Deletion of HCF-1 does not result in loss of neurons or induction of neuronal apoptosis. Latently infected HCF-1cKO/AvCreERT2 or control C57BL/6 mice were treated with either vehicle or tamoxifen. (A and B) TUNEL assays were done on ganglia sections, which were counterstained with DAPI (blue) and neurofilament-200 (red). DNaseI treated HCF-1cKO/AvCreERT2 sections were used as positive TUNEL controls. Representative sections are shown (1× and 3× zoom) for each condition. (C) Numbers of neurons per ganglia (2 sections were counted for each of 8 ganglia per group) of HCF-1cKO/AdCreERT2 and control C57BL/6 mice treated with either vehicle or tamoxifen (Mann-Whitney test).
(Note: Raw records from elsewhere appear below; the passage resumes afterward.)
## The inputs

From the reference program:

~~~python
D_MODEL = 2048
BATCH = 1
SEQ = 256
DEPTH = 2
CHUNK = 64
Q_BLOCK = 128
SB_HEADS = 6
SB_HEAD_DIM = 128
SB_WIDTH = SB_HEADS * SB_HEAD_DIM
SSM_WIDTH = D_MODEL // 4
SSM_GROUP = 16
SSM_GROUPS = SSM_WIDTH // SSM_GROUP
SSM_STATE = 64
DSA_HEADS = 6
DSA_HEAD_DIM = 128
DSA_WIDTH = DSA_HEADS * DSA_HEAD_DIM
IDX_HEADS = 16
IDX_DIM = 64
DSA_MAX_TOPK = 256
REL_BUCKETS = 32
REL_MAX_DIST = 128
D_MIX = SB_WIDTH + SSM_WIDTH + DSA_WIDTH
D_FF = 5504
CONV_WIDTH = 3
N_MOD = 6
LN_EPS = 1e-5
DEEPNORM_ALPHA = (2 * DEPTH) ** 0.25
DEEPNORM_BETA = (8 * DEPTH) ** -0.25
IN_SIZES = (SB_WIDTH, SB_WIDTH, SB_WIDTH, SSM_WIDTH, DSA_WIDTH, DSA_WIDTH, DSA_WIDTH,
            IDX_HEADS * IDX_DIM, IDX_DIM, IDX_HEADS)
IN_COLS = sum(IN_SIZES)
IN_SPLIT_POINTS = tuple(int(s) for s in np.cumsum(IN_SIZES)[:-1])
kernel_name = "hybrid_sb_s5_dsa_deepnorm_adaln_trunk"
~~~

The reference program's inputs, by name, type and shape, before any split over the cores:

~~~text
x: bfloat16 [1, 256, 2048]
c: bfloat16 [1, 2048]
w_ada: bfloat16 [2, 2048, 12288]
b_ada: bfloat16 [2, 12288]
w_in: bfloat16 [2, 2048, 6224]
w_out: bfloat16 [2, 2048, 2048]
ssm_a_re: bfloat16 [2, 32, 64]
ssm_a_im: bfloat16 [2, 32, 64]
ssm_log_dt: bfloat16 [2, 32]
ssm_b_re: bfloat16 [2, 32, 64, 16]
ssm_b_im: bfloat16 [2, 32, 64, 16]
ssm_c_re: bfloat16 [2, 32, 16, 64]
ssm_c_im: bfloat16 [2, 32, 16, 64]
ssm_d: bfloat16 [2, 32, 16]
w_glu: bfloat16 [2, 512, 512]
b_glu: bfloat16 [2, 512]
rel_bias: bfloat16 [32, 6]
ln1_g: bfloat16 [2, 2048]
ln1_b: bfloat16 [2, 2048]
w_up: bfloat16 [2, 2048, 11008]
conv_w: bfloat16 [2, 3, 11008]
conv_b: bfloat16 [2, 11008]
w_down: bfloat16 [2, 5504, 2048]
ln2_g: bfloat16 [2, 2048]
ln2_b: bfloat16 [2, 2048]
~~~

Download FIG S7, PDF file, 2.4 MB ^{(2.5MB, pdf)} .

This is a work of the U.S. Government and is not subject to copyright protection in the United States. Foreign copyrights may apply.
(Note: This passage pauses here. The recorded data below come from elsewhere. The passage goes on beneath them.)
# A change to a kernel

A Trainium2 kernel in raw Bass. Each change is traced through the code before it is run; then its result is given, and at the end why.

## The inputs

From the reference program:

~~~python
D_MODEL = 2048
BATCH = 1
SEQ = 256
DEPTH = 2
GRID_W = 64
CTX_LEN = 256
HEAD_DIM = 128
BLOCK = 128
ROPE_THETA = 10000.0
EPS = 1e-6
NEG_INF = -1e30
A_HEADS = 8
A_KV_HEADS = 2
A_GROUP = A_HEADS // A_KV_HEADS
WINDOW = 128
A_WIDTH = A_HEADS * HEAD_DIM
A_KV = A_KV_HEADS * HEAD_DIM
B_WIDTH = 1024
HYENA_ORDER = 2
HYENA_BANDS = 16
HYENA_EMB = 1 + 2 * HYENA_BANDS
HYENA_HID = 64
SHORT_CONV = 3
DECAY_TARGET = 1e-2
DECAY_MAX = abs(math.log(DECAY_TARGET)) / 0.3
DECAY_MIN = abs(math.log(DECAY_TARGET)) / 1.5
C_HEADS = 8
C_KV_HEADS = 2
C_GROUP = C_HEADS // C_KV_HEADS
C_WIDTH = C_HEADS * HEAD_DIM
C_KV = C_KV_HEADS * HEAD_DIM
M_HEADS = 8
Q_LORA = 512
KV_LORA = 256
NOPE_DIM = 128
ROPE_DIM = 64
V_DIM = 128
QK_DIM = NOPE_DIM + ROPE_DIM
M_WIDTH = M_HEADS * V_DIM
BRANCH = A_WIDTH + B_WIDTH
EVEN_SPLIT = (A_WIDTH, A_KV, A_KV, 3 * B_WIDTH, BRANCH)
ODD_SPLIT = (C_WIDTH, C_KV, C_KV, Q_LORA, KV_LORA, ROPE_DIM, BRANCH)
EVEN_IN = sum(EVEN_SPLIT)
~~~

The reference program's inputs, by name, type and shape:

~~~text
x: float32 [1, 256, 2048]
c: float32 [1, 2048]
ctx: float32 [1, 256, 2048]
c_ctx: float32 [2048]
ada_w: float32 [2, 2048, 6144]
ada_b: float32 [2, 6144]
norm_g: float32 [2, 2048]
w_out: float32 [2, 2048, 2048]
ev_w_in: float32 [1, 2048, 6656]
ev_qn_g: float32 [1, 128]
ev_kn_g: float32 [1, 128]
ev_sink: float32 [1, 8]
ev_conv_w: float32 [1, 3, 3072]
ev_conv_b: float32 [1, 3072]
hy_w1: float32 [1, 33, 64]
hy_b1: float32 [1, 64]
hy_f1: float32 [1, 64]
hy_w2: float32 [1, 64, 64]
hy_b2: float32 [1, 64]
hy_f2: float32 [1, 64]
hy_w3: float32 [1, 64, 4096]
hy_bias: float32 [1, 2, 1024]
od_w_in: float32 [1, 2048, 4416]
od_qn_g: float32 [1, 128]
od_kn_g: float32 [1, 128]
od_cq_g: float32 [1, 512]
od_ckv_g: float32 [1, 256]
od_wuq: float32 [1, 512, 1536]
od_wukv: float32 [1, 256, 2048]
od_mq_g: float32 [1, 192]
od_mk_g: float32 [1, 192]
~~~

Deletion of HCF-1 suppresses induction of viral reactivation in vivo.

The data above were derived using the ganglia explant model to induce robust viral reactivation. To demonstrate that deletion of HCF-1 in sensory neurons reduces viral reactivation following an in vivo reactivation stimulus, HCF-1cKO/AvCreERT2 mice were treated with vehicle or tamoxifen followed by treatment with the BET inhibitor JQ1. As previously demonstrated, JQ1 induces the expression of HSV IE genes by promoting transcriptional elongation, a key rate-limiting step in the initiation of viral reactivation (7, 8). As shown in Fig. 7C, injection of JQ1 resulted in significant induction of viral reactivation as determined by counts of UL29 (+) primary reactivation events while deletion of HCF-1 clearly reduced the number of neurons undergoing in vivo reactivation. Interestingly, in contrast to explanted ganglia, there was no evidence of spread beyond the initial reactivating neurons as only single UL29 (+) neurons were seen. This is perhaps reflective of a more restrictive control of the spread of lytic infection beyond the primary initiating neuron in the context of the ganglia in vivo.

DISCUSSION

Much of what has been learned with respect to latency and reactivation has been elucidated using animal model systems. However, reductionist approaches utilizing primary rodent neuronal cell culture systems and neuronal cultures derived from differentiation of human induced pluripotent stem cells (iPSCs) or human embryonic neuronal precursors have also contributed to understanding aspects of the control of latency and reactivation (32–39). Importantly, these systems have allowed for the elucidation of neuronal signaling pathways that either support the maintenance of latency or promote reactivation (17, 40–45). Most significantly, both animal models and in vitro neuronal cultures have contributed to a dynamic model of viral latency that may reflect various populations of latent genomes in distinct chromatin states and/or stages of transcriptional potential/activity (7, 32, 46, 47).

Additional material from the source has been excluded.